675     if interp.type.startswith('Multi') or interp.type == 'GeometryCollection':
676         interp = interp.convex_hull

This seems to have fixed this issue. Would you like me to open a pull request, or is there an easy way to investigate which one of the 95 files in directory 1085/OCR-D-SEG-REG-DESKEW-CLIP causes the issue, so that we can see where the LineString is coming from?

Dear @Witiko, thanks for the detailed report and the suggestions! This topic was hot across multiple similarly implemented modules in the recent days. There is a full-scale discussion at OCR-D/ocrd_segment#43, and comprehensive fixes have been proposed (OCR-D/ocrd_tesserocr#152, #61) or merged (https://github.com/OCR-D/ocrd_segment/) already. These will be integrated into a new ocrd_all release shortly.

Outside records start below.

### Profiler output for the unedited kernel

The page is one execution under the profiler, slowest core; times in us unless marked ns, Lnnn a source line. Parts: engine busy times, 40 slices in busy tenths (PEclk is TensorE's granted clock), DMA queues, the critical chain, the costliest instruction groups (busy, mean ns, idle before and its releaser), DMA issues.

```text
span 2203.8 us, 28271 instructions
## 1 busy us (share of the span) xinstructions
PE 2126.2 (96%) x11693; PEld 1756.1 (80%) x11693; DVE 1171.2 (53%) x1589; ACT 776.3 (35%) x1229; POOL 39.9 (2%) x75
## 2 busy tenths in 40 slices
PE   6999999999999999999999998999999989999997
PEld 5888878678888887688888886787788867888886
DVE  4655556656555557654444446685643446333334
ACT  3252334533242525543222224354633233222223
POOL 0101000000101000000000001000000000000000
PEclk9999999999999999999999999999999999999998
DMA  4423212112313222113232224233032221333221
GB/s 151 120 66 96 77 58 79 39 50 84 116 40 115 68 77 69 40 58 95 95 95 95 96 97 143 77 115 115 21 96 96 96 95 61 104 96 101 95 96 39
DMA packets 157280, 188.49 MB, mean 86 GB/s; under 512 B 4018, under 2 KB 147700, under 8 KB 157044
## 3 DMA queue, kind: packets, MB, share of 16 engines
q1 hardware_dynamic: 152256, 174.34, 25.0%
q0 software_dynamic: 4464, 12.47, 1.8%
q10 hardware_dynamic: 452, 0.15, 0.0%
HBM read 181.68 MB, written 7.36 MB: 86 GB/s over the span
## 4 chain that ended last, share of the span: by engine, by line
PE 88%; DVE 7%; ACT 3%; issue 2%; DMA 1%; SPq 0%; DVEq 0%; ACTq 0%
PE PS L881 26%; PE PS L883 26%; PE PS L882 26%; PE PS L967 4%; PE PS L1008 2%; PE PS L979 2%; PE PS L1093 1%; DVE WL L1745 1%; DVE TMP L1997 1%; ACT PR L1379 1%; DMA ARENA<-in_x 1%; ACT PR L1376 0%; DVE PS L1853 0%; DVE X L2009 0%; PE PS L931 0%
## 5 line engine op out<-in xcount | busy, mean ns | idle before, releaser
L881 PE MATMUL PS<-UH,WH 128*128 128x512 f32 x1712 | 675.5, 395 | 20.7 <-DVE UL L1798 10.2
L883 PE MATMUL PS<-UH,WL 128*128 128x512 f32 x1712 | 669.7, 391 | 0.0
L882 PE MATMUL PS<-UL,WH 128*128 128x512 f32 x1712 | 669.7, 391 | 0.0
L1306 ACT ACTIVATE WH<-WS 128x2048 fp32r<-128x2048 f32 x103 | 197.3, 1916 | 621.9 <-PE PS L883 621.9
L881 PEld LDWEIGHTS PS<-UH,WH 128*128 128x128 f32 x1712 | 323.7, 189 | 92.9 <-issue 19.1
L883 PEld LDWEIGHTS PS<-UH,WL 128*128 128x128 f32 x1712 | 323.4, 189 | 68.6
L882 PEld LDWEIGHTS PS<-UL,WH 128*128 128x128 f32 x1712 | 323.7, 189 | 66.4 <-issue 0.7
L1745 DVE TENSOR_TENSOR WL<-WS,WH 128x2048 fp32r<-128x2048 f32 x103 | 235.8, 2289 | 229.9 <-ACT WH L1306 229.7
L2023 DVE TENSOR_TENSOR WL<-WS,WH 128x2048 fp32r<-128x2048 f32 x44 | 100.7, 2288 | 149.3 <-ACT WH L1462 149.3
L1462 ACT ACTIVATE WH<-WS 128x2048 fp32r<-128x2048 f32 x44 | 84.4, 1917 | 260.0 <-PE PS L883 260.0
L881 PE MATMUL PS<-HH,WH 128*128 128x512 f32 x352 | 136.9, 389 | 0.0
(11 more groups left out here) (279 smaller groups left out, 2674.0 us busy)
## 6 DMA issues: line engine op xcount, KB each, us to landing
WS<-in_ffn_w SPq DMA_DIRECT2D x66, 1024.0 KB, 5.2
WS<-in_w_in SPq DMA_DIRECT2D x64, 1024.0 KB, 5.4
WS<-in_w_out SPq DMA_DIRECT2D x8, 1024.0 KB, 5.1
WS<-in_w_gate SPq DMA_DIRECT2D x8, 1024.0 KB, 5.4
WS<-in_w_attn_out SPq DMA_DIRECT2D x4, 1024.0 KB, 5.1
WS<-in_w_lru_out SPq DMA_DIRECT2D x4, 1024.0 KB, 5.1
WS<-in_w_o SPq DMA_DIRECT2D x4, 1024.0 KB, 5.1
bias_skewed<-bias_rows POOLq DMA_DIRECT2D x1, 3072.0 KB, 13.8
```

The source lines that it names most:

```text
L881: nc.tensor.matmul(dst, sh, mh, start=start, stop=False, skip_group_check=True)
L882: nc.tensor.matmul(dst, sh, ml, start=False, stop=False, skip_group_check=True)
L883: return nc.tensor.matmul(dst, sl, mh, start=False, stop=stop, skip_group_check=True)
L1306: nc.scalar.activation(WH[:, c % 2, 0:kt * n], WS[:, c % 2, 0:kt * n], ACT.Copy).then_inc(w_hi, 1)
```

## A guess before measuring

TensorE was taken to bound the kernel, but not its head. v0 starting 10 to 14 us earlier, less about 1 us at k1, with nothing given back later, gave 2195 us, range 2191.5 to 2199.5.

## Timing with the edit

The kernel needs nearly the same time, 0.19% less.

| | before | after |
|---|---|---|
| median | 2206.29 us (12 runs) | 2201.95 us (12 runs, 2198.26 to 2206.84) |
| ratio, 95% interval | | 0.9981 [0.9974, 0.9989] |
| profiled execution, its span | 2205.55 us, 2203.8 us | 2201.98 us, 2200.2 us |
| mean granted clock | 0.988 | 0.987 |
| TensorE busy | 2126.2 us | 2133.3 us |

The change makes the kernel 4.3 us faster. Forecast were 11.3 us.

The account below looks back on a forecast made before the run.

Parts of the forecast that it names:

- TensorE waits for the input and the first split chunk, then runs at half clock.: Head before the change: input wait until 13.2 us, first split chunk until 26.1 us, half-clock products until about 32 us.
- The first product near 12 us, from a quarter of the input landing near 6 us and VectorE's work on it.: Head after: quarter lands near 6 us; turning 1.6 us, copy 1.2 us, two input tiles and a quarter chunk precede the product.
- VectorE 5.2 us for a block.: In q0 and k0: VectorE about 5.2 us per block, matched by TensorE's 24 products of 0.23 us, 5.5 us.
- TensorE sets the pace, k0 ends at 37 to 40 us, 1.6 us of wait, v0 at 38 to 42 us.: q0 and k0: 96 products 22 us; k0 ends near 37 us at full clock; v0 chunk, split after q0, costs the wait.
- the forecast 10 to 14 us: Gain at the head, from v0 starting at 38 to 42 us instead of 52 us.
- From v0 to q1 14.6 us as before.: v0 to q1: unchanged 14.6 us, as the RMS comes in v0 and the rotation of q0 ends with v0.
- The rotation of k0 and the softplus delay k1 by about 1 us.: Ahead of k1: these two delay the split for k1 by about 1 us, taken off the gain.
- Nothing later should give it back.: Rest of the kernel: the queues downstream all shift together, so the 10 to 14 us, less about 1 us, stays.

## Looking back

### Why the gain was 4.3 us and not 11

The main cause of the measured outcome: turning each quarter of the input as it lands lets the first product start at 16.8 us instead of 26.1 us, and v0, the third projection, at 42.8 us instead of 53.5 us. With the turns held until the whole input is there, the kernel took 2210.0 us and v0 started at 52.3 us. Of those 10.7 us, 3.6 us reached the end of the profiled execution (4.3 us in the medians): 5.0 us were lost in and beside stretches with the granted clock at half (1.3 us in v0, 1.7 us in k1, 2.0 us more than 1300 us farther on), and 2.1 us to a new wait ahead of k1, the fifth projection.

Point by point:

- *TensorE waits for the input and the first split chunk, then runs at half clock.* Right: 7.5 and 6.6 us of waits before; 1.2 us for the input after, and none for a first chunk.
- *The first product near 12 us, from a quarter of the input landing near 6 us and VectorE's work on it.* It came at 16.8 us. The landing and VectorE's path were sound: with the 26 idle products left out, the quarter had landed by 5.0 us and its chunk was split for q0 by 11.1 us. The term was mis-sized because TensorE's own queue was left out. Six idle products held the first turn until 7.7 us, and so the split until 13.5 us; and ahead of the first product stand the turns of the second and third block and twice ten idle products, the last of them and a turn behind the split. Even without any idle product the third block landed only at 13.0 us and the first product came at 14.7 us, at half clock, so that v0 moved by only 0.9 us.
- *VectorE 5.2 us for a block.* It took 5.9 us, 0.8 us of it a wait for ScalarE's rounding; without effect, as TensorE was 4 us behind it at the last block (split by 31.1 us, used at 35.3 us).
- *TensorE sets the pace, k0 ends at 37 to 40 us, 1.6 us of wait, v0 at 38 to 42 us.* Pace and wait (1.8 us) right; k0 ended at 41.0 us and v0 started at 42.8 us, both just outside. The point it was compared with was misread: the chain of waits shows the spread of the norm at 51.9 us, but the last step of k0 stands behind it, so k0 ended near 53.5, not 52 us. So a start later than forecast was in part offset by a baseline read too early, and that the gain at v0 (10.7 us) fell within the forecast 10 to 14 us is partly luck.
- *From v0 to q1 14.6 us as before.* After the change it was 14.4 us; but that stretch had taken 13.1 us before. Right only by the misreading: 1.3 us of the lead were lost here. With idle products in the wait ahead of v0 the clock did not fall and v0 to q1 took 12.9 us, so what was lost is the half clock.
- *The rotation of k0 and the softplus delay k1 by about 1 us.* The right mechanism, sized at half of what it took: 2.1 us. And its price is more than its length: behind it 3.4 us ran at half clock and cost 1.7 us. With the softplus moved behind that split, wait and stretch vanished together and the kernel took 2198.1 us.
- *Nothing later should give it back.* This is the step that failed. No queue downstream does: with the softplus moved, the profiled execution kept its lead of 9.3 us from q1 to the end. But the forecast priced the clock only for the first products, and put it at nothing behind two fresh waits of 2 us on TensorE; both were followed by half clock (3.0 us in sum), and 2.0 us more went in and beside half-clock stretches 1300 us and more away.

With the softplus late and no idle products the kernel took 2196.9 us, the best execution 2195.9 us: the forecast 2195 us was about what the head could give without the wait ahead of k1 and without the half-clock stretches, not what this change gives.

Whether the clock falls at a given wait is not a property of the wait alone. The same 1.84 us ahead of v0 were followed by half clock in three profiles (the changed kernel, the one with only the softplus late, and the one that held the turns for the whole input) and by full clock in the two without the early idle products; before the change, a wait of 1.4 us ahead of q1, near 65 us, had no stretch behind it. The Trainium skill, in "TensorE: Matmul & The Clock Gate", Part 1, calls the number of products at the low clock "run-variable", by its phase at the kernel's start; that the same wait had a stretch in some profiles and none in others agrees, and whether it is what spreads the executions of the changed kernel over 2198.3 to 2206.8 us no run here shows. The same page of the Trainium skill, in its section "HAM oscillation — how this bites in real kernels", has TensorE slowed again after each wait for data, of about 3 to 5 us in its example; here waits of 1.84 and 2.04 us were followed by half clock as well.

If you'd like to test these yourself already in a Docker installation, you can follow these steps:

docker run -it ocrd/all:maximum
cd /build/ocrd_segment && git pull && pip install -e .
cd /build/ocrd_tesserocr && git pull origin pull/152/head && pip install -e .
cd /build/ocrd_cis && git pull origin pull/61/head && pip install -e .
# now to make that change permanent in your image, wait here,
# and in *another shell* (outside your running container) do:
docker container commit $(docker container ls --filter status=running --format "{{.ID}}") ocrd/all:maximum

Thanks, @bertsky, I am trying that out now. I will let you know if things are fixed.

I am trying that out now.

Or, if you just wait another hour (or so), the new ocrd/all image will become available.

@bertsky Thank you, I will wait. After the suggested changes, I am receiving the following error:

pkg_resources.DistributionNotFound: The 'ocrd>=2.16.2' distribution was not found and is required by ocrd-segment

After the suggested changes, I am receiving the following error:

pkg_resources.DistributionNotFound: The 'ocrd>=2.16.2' distribution was not found and is required by ocrd-segment

Must have been a temporary impasse. I can fetch 2.16.3 from PyPI now.

In the current ocrd/all:maximum, ocrd --version is also 2.16.3.

@bertsky I am experiencing no issues with the yesterday's docker image. Thanks again.